Our incredibly gifted team of 19 people coordinated all kinds of activities for the kids, including mechanics, archery, computers, music, art, cooking, and sports! I led a baking class for eight children (all under the age of nine...talk about leaving my comfort zone! Sheesh!) They were so eager to learn and excited to be in the kitchen.
Meanwhile, from the start, I was SO SURE that I was the wrong person for the job. I had innumerable excuses about why someone else was more equipped and better-qualified than I--but God always knows what He's doing--and our baking class was one of the most popular and well-received among the children!
We also had the opportunity to minister in a Mayan village, where we did a mini vacation Bible school, and had lunch, courtesy of some of the residents of the village! We used our last full day to enjoy time in the sparkling turquoise waters of the Caribbean... (that's the extremely abridged version of the trip).
It was unbelievable. God is faithful, and he is consistent about removing me from my comfort zone in order to grow and stretch me into the woman he has created me to be. It's not always enjoyable, but He IS always right.
It's never easy to return to "real life" after traveling--but that's part of why I travel: to leave my norm and expand the boundaries of what I think I know about the world (and myself). Without fail, I come back ever thankful, appreciative, and always amazed at how outrageously blessed I am to live this life.

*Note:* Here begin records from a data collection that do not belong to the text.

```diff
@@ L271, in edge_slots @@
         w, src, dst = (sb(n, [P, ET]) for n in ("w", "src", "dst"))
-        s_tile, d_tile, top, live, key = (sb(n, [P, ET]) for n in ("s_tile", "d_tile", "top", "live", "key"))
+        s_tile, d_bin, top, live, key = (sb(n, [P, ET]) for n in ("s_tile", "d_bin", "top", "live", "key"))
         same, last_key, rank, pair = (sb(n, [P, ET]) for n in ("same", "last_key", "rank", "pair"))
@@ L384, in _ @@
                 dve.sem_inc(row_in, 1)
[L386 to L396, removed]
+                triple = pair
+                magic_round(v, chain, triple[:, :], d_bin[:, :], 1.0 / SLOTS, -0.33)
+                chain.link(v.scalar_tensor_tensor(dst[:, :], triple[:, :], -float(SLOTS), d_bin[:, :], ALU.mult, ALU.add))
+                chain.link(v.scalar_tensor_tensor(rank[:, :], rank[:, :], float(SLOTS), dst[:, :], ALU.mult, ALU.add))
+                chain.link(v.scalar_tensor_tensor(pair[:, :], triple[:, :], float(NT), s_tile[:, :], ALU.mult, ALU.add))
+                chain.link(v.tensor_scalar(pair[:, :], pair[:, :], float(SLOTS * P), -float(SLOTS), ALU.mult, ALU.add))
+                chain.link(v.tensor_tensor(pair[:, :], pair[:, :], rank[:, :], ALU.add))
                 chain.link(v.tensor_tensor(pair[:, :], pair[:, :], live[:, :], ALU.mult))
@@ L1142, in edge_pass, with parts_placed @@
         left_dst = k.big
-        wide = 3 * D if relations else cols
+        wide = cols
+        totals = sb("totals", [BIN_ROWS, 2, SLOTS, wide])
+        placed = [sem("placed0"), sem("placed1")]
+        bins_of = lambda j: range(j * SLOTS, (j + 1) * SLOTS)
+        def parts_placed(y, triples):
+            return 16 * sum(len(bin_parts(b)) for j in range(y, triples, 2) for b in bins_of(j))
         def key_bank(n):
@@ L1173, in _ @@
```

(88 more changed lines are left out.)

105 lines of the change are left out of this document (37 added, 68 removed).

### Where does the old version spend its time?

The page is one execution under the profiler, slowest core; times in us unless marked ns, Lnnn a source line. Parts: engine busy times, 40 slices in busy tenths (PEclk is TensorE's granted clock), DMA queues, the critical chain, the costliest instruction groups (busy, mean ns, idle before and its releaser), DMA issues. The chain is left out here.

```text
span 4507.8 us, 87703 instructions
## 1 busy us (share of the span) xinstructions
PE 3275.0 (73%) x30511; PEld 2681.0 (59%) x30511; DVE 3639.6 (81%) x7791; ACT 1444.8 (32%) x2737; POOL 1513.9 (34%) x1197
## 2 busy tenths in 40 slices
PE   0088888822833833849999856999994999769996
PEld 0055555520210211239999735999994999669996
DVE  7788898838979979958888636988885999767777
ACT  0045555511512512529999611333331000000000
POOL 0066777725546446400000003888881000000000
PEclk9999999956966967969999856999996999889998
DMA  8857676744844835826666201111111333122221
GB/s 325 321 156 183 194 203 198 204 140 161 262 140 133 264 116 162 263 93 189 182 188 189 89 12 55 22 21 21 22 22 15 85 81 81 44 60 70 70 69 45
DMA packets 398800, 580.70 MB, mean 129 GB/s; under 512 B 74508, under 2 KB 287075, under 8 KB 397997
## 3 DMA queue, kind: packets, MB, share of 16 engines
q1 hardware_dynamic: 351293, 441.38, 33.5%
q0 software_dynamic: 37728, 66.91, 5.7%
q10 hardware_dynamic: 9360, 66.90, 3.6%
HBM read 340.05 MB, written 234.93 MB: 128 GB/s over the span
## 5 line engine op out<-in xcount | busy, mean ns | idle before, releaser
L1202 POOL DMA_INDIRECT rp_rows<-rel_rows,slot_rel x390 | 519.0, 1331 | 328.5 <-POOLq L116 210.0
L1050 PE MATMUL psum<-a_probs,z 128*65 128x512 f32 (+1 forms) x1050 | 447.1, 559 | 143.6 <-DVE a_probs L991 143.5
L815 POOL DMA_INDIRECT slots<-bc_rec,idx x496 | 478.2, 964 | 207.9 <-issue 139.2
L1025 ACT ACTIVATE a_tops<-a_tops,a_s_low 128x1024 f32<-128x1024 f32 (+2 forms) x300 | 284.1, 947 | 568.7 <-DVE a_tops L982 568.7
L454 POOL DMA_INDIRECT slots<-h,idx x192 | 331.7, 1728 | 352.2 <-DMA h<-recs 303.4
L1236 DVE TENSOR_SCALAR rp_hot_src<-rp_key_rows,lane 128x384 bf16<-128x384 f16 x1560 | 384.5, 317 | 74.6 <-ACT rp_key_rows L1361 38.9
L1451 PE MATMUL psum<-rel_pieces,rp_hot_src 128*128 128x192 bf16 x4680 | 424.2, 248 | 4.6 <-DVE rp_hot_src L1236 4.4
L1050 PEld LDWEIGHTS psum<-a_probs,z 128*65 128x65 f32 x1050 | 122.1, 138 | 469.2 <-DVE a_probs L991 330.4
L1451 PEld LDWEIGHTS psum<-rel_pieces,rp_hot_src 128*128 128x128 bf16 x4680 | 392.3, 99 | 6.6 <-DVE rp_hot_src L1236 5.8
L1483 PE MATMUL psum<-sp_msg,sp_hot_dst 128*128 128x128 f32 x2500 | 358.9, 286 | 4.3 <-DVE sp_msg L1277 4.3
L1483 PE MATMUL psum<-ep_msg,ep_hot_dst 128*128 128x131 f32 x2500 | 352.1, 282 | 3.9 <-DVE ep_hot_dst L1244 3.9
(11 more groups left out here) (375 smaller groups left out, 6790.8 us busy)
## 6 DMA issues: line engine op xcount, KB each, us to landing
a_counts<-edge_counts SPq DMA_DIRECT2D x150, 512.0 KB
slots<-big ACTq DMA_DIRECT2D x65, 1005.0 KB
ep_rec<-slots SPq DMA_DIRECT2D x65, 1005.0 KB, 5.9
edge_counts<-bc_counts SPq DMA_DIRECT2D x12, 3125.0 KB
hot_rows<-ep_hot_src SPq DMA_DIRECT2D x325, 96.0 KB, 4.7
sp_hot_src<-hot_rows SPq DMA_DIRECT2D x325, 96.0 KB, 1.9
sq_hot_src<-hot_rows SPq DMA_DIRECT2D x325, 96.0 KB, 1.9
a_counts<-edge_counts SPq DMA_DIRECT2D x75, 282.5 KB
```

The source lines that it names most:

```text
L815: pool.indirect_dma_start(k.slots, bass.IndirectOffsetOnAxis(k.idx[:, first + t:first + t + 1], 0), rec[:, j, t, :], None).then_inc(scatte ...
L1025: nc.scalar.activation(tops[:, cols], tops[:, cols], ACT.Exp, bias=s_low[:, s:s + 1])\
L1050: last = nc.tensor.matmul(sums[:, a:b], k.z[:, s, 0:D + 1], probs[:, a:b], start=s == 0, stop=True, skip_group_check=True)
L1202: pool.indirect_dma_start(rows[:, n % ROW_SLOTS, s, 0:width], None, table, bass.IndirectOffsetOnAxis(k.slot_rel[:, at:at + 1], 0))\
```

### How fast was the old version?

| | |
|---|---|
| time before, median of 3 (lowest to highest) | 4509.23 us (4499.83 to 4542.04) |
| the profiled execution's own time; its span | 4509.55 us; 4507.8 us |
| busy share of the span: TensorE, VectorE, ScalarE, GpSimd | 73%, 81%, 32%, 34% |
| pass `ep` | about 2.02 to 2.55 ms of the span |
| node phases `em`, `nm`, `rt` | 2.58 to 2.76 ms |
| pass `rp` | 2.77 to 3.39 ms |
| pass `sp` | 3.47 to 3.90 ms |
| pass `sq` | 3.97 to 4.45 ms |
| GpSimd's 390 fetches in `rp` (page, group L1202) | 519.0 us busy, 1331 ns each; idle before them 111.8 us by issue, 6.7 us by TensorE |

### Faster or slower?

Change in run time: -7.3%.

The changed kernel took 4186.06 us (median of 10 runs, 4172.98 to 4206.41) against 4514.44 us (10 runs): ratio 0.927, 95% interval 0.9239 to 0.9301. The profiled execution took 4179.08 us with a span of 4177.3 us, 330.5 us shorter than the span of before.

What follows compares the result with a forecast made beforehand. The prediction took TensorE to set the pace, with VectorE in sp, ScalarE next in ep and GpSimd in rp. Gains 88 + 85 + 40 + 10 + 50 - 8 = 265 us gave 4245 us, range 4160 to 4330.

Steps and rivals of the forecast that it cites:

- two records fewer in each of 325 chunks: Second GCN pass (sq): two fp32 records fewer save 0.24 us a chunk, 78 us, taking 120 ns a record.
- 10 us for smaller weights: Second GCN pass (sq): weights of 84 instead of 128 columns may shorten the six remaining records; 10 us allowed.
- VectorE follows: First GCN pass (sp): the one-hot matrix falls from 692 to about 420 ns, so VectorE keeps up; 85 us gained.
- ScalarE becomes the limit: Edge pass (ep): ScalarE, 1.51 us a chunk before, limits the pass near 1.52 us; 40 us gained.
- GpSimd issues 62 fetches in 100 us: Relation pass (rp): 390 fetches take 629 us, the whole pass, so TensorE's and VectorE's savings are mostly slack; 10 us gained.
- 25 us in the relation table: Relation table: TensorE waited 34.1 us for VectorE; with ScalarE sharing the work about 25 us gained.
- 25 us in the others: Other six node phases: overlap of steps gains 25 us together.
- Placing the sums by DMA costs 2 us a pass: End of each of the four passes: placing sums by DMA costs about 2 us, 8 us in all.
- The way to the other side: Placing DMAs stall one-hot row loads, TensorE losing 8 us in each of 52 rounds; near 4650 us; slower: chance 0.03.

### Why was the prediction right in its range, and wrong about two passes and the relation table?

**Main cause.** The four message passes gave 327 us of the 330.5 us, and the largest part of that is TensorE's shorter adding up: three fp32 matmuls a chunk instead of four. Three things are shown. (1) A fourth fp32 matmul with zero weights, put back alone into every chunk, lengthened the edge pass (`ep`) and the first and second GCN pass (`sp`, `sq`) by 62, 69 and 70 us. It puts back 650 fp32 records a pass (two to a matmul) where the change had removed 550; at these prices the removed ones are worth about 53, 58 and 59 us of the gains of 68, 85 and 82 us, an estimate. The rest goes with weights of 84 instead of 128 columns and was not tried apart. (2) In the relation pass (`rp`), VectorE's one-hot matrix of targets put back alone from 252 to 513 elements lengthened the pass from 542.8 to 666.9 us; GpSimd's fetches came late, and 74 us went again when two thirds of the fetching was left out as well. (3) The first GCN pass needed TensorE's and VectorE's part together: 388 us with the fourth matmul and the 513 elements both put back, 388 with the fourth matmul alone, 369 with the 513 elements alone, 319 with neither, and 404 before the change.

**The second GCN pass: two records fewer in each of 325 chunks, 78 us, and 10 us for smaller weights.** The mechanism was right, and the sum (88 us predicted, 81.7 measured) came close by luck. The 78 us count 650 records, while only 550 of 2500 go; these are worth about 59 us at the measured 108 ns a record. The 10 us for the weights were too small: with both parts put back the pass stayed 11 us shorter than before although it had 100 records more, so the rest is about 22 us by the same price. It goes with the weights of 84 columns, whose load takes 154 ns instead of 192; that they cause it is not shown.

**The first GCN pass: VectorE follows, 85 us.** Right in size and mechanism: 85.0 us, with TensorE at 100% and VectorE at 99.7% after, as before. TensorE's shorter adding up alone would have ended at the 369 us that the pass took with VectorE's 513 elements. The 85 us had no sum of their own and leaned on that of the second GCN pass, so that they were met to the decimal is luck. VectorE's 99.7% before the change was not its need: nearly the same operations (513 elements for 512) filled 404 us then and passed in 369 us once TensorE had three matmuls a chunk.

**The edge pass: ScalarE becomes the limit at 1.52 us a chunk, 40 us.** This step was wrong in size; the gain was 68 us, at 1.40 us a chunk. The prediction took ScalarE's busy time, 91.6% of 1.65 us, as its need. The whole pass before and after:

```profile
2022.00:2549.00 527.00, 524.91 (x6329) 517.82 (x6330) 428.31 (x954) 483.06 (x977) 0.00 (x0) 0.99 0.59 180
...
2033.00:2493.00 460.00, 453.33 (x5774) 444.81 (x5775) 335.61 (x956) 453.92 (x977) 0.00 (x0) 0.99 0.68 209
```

With that said--let's get to the food! This One-Pan Pasta is such a breeze to make, especially on nights when you don't feel like doing lots of dishes or putting in much effort. Brown your turkey in the pan with aromatics like onions, garlic, and green bell pepper, then add pasta, vegetable stock, enchilada sauce, and bada bing, bada boom--you've got dinner!
Ingredients:
- 2 tablespoon of extra virgin olive oil
- 2 cloves of garlic, minced
- 1/2 of a small onion, diced
- 1 green bell pepper, chopped
- 1 pound ground turkey meat (you can substitute ground beef or chicken if you like)
- 1/2 packet taco seasoning (or substitute onion, garlic, and chili powders to taste)
- 2 cups of vegetable stock (original recipe calls for chicken broth--feel free to use that instead!)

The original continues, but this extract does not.